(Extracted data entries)
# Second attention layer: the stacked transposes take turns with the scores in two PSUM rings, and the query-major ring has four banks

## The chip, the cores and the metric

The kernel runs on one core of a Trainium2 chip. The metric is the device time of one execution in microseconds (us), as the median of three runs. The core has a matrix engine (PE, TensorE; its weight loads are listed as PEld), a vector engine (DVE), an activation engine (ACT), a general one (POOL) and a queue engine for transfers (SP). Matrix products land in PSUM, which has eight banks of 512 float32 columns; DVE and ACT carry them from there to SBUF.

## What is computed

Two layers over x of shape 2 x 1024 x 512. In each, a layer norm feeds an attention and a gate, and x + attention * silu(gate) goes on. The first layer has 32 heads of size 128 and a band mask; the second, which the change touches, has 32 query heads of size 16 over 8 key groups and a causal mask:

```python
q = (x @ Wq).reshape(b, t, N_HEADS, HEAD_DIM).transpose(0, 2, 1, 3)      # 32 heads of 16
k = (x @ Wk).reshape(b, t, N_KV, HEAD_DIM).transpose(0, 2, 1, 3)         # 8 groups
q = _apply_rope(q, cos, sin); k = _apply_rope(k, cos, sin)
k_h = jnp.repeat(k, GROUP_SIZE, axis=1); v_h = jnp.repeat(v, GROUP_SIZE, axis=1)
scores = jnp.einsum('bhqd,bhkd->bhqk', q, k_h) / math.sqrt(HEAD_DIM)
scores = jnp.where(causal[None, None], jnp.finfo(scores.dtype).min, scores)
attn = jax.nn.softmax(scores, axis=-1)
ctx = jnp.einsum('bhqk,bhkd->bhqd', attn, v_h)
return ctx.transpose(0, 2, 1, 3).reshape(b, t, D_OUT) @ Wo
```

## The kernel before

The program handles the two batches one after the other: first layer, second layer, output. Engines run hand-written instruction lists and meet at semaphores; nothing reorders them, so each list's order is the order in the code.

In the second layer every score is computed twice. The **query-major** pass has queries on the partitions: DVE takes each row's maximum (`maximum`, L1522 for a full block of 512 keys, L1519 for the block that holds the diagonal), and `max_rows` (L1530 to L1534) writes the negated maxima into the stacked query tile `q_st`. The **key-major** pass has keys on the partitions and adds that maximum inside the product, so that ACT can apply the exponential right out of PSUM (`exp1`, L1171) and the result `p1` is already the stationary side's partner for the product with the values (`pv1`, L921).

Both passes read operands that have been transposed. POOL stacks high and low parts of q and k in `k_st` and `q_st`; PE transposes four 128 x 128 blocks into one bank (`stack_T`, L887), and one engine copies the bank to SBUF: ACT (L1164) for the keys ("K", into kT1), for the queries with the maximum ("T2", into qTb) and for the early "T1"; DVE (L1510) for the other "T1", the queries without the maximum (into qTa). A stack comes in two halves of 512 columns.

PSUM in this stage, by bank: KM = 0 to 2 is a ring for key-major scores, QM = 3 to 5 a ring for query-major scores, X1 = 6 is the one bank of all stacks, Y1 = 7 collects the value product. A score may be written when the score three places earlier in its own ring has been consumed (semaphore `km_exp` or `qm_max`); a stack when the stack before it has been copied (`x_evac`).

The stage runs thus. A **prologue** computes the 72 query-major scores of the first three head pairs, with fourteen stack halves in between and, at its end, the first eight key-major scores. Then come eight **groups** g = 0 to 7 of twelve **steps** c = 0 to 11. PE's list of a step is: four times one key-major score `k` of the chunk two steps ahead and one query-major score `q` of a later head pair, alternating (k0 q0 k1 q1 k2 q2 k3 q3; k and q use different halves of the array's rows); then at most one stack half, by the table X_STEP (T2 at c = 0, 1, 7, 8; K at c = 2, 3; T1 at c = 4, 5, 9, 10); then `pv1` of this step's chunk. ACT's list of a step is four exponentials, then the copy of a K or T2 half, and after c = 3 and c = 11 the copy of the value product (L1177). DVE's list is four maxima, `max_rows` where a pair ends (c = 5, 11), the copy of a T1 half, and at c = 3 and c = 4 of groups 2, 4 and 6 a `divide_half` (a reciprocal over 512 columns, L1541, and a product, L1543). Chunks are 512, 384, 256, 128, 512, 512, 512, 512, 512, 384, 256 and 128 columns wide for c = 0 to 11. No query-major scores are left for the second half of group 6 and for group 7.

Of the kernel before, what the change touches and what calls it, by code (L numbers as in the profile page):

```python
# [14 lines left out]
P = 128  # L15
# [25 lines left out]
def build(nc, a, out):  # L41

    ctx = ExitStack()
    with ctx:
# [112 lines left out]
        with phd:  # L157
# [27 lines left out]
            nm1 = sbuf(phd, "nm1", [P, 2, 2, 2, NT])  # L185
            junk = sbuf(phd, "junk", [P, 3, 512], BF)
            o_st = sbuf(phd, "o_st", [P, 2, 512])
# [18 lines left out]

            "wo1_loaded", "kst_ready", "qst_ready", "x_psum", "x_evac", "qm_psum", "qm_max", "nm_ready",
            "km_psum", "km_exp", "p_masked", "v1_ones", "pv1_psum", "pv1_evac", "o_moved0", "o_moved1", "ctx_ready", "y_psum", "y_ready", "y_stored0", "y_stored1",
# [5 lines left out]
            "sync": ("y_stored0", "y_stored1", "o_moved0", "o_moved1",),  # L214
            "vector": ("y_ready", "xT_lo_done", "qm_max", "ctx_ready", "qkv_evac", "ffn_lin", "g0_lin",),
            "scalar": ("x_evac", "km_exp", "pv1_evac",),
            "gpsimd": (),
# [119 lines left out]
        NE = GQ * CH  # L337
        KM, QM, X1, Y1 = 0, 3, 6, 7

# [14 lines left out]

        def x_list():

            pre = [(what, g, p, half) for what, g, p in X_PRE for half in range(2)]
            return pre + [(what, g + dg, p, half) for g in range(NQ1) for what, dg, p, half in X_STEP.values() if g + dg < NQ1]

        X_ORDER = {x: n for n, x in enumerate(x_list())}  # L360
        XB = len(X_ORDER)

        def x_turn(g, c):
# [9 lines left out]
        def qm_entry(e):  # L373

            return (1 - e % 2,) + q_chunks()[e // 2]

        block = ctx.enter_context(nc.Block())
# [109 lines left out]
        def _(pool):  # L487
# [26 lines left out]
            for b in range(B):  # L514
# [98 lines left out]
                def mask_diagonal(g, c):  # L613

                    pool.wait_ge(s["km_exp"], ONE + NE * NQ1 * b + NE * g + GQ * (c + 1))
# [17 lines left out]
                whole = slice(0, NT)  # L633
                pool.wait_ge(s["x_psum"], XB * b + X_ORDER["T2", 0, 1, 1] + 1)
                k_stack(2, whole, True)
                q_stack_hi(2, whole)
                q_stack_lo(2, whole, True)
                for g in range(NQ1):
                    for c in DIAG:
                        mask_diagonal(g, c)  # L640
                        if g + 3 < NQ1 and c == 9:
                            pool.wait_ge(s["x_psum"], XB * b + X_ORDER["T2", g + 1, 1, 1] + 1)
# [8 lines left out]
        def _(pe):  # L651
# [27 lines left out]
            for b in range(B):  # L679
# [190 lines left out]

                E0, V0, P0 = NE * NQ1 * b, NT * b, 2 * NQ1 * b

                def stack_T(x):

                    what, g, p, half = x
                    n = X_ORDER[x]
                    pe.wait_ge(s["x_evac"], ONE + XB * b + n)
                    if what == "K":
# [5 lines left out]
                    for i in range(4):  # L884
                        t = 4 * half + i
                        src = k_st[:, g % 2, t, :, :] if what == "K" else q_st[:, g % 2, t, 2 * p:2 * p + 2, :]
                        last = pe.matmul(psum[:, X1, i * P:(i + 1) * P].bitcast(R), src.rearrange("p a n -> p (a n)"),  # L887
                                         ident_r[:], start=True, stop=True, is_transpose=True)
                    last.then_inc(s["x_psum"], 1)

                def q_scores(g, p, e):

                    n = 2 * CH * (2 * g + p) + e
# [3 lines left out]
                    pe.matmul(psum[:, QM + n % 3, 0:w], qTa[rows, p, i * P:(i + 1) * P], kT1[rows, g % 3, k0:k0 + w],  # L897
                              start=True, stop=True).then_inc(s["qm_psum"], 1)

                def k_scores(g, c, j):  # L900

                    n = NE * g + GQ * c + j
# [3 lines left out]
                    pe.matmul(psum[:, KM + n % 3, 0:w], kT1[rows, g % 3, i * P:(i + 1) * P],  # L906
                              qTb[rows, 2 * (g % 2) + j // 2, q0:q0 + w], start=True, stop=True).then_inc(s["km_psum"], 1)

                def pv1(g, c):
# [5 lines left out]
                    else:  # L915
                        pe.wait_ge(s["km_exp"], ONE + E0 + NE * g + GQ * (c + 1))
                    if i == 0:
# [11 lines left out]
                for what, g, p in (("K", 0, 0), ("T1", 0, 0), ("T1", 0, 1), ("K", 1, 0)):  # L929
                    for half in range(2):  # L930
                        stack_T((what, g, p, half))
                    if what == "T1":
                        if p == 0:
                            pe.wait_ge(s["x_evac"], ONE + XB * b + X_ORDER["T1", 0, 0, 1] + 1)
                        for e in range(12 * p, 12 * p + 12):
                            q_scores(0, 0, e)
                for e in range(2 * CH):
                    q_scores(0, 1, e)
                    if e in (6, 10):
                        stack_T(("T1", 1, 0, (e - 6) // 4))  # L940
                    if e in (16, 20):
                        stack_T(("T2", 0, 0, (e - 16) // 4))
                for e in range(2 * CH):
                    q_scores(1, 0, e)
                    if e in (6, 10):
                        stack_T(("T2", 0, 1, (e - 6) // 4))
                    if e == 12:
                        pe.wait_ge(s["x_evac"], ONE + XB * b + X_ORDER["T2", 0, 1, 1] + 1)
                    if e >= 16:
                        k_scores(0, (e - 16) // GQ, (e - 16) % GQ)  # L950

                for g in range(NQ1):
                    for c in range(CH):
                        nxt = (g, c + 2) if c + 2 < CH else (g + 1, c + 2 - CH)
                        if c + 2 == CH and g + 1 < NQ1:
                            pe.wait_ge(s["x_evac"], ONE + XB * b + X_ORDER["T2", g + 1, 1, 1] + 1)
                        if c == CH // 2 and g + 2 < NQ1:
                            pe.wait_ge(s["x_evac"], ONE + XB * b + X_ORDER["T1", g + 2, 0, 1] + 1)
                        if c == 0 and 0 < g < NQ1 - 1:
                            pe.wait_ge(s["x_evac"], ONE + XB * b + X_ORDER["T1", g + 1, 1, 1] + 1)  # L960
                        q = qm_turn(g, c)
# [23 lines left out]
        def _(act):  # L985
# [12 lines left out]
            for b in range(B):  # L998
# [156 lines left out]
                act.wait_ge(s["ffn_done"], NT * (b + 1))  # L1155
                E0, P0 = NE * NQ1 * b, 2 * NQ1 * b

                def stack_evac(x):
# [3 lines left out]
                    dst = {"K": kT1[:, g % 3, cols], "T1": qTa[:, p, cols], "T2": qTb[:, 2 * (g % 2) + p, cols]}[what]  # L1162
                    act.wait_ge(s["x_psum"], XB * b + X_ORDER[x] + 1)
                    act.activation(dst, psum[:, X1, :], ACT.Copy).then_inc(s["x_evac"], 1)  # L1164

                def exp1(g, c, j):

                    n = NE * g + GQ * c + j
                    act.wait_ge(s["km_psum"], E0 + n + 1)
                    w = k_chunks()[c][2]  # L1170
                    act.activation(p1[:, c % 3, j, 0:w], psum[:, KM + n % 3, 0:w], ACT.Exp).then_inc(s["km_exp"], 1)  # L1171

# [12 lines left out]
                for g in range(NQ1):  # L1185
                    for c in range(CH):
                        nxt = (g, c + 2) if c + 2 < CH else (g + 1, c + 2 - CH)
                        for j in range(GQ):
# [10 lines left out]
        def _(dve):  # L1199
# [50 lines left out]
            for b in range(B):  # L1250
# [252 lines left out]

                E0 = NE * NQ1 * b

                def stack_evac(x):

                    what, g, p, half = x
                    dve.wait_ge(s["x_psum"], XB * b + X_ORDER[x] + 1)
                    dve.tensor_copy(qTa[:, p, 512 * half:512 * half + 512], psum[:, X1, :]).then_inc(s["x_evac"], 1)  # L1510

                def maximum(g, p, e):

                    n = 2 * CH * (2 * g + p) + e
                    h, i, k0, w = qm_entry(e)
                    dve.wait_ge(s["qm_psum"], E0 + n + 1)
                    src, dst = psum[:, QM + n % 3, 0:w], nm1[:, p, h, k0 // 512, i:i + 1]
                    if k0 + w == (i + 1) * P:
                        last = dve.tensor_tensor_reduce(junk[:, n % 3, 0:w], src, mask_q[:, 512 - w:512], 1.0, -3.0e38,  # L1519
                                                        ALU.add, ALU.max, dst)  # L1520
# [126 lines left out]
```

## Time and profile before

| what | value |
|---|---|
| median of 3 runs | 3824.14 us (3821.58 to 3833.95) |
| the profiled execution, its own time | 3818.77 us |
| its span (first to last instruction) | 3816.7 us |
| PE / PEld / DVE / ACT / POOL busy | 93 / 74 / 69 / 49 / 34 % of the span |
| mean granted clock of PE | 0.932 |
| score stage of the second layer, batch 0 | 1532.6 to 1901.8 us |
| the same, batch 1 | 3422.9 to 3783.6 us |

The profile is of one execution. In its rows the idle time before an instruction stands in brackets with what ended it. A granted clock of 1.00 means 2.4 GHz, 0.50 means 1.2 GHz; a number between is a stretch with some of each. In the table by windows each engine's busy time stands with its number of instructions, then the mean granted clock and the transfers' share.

» **Exercise prompt**: In the data above, repeat exactly each line from the first through the line that contains "## The chip, the cores and the metric", and give nothing else.

» **The completed task**:
# Second attention layer: the stacked transposes take turns with the scores in two PSUM rings, and the query-major ring has four banks

## The chip, the cores and the metric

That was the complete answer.